そう考えると、自業自得のような……うぅん。
「こっちだ皆。ほら、魔法陣が連なってるだろ?その中に数字が書いてあるの分かるか?」
「あ、本当だ。成程、これで行きたい階の魔法陣に乗れば良いわけか」
「そーいう事。10はあれだな、行こうぜ」
そう言って進むアーネストに続く。
元の世界と色々な所が違って新鮮で楽しい。
10Fについたら、キラキラ輝いて見えた。
色んなアクセサリーが並んでる。
「なんか、お店の人というか、そういう買うところが分からないんだけど、どうやって買うのアーネスト」
「ああ、商品の横に、カードをかざす所あるだろ?」
「うん。
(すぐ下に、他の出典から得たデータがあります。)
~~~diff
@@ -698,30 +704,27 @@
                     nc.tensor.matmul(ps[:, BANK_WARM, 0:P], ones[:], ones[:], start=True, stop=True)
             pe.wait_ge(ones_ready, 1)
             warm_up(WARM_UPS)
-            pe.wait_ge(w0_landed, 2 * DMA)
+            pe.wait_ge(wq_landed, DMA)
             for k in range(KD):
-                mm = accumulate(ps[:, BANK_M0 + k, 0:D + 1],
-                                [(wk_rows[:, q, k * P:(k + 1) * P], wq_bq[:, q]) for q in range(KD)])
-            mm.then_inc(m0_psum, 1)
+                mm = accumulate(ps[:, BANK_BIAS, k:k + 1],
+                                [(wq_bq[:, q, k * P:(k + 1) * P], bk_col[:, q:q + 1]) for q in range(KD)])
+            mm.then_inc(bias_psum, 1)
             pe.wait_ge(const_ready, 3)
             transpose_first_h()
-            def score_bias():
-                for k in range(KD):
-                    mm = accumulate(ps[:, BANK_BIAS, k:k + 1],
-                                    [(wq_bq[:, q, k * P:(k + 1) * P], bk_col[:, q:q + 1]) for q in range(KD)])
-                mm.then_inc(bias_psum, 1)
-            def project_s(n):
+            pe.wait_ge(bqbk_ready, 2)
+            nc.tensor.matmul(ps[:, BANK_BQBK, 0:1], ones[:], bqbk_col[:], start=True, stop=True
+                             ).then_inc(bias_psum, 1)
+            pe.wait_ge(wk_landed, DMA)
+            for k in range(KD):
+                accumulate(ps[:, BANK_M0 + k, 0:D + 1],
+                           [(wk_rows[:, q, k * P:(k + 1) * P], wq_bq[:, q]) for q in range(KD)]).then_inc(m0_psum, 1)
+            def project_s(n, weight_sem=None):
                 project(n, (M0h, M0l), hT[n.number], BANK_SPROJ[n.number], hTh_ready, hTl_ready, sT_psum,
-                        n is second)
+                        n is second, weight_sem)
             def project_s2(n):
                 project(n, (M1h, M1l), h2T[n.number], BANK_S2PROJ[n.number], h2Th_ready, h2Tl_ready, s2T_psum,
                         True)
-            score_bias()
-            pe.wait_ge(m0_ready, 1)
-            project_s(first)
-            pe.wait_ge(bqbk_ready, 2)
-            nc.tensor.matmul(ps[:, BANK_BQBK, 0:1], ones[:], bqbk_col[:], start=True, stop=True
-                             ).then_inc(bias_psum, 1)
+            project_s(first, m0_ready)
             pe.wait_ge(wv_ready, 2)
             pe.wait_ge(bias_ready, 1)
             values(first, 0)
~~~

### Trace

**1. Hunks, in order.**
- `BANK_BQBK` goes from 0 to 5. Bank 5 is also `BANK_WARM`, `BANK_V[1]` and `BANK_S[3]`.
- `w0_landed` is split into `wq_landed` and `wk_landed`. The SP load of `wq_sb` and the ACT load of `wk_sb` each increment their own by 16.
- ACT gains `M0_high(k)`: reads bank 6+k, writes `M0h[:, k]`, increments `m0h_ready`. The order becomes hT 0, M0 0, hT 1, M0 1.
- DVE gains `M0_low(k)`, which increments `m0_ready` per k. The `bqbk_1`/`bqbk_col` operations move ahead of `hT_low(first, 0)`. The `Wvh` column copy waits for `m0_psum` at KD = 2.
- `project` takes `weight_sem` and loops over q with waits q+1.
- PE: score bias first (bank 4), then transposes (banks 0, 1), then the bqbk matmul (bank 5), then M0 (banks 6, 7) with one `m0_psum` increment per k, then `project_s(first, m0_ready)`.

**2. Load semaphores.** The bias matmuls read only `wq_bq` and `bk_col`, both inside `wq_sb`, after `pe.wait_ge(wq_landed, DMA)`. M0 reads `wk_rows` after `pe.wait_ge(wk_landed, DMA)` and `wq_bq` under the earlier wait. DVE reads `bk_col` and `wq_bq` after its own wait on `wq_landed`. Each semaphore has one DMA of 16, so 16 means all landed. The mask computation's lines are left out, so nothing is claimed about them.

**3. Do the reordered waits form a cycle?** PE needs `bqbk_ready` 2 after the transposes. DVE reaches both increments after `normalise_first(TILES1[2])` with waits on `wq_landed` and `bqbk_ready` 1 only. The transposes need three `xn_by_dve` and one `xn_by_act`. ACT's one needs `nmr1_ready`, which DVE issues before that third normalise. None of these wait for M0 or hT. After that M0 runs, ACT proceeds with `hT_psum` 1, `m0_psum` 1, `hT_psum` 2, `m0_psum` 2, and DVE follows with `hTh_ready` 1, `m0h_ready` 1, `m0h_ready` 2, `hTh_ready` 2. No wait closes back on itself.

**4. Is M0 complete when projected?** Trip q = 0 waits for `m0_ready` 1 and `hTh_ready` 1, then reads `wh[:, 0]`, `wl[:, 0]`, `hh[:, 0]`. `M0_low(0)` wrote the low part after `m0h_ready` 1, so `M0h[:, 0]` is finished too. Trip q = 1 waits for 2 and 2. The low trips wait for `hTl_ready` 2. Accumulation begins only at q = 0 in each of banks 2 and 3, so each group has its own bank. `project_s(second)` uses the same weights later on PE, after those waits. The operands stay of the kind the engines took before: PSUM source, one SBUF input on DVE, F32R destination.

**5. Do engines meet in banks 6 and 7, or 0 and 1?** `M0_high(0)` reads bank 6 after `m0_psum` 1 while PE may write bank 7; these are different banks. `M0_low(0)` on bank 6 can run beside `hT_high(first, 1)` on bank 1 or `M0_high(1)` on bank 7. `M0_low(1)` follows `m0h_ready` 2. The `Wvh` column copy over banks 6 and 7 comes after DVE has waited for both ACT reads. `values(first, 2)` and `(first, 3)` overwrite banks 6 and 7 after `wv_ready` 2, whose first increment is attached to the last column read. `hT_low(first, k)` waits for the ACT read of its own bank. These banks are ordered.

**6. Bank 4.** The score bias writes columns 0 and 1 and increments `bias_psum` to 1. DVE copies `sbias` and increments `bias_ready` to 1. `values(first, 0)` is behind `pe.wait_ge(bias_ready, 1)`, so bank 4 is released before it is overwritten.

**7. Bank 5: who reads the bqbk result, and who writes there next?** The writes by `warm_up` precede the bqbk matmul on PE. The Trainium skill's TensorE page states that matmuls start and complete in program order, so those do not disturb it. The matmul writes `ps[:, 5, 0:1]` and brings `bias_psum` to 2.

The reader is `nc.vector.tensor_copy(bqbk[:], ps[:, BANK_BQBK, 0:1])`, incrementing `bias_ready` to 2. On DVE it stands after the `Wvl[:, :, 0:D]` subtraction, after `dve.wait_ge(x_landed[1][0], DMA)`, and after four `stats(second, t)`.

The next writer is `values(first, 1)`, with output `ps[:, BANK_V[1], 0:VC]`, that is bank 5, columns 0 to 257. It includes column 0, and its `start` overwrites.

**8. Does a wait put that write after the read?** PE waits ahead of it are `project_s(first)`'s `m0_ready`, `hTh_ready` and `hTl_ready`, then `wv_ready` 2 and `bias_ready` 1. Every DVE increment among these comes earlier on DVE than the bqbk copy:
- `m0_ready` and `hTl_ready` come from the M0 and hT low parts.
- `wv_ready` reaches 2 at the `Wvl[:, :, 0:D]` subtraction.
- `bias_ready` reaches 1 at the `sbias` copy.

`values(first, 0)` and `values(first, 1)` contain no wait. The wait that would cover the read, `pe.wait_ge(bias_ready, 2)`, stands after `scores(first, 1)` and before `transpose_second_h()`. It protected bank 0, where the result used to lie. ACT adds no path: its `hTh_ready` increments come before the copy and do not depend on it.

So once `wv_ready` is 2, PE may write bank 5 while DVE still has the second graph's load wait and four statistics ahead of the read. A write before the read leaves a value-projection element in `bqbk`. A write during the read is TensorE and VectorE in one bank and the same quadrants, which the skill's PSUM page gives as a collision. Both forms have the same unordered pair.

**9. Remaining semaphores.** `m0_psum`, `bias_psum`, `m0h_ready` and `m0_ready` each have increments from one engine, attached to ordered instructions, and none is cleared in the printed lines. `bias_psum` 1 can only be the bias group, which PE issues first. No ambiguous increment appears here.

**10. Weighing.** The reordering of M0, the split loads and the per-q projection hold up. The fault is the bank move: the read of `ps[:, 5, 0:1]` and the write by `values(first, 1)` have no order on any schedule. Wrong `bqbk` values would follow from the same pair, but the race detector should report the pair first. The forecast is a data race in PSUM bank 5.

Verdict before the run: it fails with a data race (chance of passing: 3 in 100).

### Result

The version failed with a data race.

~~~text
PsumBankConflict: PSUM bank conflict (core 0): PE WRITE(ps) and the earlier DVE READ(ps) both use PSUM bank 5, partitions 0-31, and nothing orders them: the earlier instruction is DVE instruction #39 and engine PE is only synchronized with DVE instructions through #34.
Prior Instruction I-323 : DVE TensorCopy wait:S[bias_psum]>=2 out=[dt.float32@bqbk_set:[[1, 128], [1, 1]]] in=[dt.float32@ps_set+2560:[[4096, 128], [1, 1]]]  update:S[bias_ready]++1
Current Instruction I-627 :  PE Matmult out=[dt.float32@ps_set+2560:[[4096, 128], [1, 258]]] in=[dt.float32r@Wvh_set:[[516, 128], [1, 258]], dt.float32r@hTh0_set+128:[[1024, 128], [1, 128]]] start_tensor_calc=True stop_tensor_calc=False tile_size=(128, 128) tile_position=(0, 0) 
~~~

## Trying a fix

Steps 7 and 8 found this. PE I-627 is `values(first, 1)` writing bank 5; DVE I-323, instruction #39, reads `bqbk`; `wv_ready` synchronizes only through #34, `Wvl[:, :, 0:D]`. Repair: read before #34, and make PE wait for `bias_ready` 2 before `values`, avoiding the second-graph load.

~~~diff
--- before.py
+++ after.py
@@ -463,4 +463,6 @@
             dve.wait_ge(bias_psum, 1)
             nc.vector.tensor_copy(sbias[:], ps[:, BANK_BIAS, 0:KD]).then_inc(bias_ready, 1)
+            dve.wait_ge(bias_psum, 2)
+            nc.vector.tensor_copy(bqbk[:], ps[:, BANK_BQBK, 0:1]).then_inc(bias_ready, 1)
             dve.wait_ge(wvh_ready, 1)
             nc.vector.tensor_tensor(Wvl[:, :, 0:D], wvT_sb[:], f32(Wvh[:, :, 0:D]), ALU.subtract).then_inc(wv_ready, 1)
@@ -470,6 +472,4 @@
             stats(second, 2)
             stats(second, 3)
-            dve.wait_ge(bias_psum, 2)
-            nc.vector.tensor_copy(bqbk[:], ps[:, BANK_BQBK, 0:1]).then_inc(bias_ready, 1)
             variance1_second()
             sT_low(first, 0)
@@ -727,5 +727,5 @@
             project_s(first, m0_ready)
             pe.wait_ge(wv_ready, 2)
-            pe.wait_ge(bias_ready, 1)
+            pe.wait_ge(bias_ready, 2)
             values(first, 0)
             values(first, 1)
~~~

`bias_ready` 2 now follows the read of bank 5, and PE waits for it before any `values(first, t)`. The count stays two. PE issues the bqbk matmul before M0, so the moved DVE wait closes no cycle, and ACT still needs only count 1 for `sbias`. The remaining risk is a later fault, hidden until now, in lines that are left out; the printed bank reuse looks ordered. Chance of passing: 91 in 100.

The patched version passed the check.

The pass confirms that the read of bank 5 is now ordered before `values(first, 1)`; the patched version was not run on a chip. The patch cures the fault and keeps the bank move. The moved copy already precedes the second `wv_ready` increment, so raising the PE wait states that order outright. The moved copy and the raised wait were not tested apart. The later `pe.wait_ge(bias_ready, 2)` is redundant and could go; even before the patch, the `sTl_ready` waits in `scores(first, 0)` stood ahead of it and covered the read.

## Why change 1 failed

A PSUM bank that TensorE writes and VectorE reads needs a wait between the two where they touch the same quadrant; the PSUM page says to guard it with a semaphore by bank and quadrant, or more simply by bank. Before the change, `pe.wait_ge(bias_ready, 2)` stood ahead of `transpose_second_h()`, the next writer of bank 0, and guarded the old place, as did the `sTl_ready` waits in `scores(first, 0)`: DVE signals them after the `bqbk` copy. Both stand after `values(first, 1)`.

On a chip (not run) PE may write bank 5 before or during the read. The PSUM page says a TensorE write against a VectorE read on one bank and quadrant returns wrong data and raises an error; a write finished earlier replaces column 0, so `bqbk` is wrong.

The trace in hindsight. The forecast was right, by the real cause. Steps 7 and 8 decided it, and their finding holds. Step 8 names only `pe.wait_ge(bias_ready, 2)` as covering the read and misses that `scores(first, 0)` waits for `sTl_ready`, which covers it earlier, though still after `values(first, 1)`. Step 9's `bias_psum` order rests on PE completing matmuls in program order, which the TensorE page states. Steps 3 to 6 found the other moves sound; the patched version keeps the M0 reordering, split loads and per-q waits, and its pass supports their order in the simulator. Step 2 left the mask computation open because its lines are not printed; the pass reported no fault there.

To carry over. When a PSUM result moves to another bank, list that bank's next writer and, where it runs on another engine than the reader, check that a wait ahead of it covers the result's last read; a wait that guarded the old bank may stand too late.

これ、一つ一つ全部にあるんだね」
「それにカードを置けば、その商品を直接取って良いんだ。それで買ったって事さ」
「それ、防犯上どうなの……」
「商品は全部魔力でそこに固定されてんのさ。だから、普通の人にそれを解除して取るなんてできねぇよ。ちなみに、蓮華でも無理だぞ多分。なんせそれ創ってるの母さんだからな」
「そもそもそんな事しないよ!!」
「はは、分かってるって。言ってみただけだっての」
そう笑うアーネスト。
でも母さん、色々な事で国に手を貸してるんだなぁ。
そっか、だから皆母さんを知ってて、尊敬してるんだな。
さて、まずはカレンとアニスへのプレゼントを探すとするかな。